No atisbamos los signos convincentes de una decisión de dar una vuelta al capítulo del oscurantismo en que estamos sumidos, con fines de proyectar el desarrollo integral de nuestro país.

Y la oportunidad de Honduras para no precipitarse está llegando a su final. La economía ha caído en un 13 por ciento -un indicador nefasto que nunca antes se había registrado, ni siquiera en las peores calamidades sufridas por el país- y las exportaciones e importaciones totales se desplomaron en 1,800 millones de dólares en el primer semestre.

Los tributos se deslizaron hasta su piso, el déficit entre los gastos y los ingresos se ha ensanchado y el endeudamiento público subió hasta la inestable línea que roza el cincuenta por ciento del Producto Interno Bruto.

Grande es el menoscabo social que sufren tres de cada cuatro hondureños, lo mismo que la aflicción de más de un millón de personas que han sido suspendidas o canceladas de sus trabajos a causa de la peste.

Estos datos mueven a desasosiego y generan angustia.
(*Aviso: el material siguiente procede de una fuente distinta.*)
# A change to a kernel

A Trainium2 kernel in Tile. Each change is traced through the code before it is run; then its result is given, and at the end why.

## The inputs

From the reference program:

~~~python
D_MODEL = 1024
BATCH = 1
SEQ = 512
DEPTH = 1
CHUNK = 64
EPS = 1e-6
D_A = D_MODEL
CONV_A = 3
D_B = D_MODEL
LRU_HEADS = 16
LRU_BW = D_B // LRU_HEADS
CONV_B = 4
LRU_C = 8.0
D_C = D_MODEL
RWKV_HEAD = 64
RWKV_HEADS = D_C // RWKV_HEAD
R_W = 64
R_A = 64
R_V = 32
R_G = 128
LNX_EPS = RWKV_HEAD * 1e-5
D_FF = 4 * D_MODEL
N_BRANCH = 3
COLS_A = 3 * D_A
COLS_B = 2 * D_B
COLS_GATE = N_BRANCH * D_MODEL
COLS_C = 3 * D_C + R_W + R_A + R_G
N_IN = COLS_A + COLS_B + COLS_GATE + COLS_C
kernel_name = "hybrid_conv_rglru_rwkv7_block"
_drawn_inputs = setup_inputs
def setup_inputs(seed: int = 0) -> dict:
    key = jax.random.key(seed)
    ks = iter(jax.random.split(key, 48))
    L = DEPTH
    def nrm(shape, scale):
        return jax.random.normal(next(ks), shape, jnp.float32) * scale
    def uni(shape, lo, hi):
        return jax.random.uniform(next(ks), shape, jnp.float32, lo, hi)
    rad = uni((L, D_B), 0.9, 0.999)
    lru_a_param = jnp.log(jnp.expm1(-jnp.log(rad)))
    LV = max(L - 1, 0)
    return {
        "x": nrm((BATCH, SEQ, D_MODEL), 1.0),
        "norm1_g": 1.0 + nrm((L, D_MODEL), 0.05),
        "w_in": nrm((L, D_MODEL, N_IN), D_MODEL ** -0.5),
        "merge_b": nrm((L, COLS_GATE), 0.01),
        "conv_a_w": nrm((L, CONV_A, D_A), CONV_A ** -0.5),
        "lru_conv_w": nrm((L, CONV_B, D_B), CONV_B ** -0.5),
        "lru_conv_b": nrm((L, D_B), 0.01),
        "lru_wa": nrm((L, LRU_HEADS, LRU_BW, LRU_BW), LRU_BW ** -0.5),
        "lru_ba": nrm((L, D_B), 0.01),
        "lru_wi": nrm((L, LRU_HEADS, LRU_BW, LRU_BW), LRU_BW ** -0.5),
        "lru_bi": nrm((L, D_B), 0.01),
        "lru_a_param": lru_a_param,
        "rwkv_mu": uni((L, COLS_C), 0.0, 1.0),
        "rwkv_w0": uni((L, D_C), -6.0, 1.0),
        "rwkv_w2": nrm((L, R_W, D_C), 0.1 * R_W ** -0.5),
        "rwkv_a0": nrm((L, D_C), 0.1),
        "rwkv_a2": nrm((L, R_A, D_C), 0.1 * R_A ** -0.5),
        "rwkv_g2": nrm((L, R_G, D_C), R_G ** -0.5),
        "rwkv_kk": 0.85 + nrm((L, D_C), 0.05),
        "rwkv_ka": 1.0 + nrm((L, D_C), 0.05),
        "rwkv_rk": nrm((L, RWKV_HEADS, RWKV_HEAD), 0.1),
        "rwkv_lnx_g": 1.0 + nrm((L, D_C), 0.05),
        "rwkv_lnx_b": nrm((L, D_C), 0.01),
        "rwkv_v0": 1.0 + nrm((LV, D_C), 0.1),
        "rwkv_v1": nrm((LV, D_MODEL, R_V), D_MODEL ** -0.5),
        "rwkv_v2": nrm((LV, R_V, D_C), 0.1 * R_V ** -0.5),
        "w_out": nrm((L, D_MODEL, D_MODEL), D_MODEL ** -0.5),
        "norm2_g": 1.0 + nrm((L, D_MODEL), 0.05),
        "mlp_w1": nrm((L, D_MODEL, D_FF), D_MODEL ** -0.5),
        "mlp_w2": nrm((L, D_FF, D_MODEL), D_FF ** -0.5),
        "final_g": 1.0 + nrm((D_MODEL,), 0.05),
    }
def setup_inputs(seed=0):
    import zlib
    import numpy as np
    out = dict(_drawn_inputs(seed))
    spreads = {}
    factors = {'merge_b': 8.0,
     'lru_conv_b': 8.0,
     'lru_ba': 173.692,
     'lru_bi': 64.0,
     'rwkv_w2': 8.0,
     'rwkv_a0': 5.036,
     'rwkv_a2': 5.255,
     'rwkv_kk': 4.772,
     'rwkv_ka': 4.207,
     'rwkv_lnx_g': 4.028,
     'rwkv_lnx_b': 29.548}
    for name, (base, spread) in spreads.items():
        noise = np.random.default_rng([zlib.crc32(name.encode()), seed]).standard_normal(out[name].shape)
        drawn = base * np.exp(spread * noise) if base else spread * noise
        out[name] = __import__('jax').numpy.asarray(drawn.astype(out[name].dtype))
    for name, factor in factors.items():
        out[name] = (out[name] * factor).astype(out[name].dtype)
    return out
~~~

Nos colocan en alerta de que estamos frente a un peligro de que nuestra institucionalidad se desgarre, que toda la estructura de producción se dé por perdida y que la arquitectura social se destruya.
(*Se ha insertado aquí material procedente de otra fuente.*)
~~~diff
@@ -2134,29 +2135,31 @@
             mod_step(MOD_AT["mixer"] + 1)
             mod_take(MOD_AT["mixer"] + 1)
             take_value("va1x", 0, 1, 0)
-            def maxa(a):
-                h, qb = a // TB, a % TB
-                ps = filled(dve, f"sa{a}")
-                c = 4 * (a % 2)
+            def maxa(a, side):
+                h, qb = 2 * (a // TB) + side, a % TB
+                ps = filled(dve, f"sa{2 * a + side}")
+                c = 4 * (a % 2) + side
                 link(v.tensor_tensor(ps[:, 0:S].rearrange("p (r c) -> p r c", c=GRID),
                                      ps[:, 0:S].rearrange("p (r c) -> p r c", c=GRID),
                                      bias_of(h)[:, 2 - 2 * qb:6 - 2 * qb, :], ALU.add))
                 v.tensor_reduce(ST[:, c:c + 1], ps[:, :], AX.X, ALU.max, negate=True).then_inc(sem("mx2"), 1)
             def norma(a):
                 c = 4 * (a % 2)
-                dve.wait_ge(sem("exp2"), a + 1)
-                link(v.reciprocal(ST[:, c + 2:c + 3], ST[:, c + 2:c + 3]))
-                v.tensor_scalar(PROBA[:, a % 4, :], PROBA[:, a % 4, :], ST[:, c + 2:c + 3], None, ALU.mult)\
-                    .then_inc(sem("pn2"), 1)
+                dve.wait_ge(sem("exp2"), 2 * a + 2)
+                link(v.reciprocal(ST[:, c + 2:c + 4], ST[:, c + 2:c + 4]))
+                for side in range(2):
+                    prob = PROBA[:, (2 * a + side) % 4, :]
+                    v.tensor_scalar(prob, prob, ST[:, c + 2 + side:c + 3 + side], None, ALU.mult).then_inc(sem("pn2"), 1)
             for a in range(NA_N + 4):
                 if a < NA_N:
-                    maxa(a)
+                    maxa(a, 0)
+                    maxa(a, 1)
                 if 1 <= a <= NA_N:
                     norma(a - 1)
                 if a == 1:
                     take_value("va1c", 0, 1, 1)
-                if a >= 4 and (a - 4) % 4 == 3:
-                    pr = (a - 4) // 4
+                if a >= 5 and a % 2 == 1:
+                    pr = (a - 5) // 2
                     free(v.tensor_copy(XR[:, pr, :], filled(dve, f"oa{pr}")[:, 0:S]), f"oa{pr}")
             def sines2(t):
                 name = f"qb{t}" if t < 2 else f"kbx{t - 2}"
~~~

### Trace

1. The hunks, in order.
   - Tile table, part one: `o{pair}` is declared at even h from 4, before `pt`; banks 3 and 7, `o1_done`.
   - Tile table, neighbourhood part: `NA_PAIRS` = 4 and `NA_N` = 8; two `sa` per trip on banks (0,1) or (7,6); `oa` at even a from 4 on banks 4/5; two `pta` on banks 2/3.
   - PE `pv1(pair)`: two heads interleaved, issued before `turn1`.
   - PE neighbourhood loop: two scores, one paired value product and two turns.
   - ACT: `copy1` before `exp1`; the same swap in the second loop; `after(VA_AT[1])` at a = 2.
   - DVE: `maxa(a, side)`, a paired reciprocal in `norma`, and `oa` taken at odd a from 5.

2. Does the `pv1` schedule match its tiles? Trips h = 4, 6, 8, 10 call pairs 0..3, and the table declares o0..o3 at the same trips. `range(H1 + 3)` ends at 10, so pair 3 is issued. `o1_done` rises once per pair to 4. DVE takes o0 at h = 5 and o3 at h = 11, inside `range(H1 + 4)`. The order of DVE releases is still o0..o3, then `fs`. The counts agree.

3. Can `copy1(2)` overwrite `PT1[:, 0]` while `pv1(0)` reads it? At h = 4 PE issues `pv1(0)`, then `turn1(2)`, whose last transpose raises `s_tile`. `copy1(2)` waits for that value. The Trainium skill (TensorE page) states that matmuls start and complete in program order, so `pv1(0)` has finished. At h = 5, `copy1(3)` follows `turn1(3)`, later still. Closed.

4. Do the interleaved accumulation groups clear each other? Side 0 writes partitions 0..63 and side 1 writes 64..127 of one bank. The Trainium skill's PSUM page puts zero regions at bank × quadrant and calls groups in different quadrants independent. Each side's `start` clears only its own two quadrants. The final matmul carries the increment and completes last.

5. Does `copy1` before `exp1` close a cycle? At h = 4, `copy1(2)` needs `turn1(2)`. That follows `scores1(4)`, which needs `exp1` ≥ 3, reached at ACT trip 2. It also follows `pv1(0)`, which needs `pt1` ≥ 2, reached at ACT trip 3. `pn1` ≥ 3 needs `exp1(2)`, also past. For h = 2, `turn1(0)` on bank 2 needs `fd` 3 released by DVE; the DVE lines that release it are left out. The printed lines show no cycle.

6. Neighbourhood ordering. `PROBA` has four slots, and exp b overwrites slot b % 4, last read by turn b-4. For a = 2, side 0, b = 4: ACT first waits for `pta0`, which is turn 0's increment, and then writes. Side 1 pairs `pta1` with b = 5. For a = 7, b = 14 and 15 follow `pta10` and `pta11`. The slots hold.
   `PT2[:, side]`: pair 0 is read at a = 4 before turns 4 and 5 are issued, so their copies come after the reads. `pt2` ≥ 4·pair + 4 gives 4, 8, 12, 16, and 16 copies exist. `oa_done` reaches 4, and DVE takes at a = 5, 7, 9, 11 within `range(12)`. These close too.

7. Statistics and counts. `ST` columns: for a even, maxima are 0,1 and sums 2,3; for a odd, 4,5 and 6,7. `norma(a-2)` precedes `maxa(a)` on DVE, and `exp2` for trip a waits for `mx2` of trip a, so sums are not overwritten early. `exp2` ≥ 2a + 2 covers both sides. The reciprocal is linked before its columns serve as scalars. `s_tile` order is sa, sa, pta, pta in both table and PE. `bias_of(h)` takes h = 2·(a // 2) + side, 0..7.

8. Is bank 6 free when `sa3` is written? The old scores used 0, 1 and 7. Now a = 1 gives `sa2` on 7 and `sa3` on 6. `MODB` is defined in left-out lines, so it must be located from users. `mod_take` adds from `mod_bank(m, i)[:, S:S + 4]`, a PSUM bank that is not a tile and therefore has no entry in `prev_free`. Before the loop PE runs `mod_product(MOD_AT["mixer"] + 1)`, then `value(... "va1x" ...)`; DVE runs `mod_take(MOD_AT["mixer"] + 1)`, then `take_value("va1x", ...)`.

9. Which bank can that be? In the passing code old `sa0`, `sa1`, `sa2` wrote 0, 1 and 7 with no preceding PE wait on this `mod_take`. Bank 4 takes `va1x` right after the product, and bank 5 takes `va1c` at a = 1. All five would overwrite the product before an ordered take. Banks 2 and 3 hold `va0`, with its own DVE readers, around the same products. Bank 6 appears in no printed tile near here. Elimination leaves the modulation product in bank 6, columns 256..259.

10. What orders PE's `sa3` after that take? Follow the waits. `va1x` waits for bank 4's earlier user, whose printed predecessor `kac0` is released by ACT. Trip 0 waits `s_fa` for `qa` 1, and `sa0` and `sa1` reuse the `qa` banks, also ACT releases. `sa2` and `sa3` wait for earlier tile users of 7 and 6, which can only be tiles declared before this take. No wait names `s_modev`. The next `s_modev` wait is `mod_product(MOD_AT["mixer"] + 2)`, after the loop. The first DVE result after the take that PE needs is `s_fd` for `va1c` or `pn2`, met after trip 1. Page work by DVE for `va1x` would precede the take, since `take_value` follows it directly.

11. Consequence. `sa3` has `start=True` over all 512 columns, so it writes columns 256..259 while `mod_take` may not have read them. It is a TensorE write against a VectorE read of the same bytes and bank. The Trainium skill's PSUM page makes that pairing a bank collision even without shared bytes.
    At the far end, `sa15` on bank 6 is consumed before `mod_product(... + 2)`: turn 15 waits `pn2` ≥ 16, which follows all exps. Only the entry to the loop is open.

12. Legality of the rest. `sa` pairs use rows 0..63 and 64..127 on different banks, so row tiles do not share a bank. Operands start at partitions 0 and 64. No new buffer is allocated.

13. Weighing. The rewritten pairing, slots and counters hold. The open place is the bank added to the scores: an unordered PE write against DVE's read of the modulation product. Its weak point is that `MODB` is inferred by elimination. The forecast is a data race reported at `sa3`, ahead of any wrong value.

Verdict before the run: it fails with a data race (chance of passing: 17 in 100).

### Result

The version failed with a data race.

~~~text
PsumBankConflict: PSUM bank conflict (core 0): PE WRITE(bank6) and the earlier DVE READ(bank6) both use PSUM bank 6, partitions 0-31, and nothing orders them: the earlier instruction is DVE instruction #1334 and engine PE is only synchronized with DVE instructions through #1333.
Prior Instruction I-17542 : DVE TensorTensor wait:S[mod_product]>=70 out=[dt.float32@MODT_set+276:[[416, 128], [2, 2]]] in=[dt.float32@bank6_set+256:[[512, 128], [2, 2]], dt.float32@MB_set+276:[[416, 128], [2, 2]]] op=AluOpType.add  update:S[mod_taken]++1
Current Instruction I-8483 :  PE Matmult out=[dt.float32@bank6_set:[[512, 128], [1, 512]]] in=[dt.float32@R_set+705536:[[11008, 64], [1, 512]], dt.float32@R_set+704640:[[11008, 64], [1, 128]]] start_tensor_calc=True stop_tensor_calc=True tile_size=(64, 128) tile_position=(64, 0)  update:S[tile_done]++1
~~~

Traemos a meditación un fragmento de Los Proverbios que a la letra dice: “Cuando los justos gobiernan, el pueblo se alegra; mas cuando domina el impío, el pueblo gime”.

En estos días de plagas y crisis, Honduras clama por la unidad de esfuerzos a favor de un profundo sistema democrático en lo que implica el ejercicio sabio del poder, una boyante economía y un estado de equidad social, a la luz de la justicia, transparencia, igualdad y bienestar común.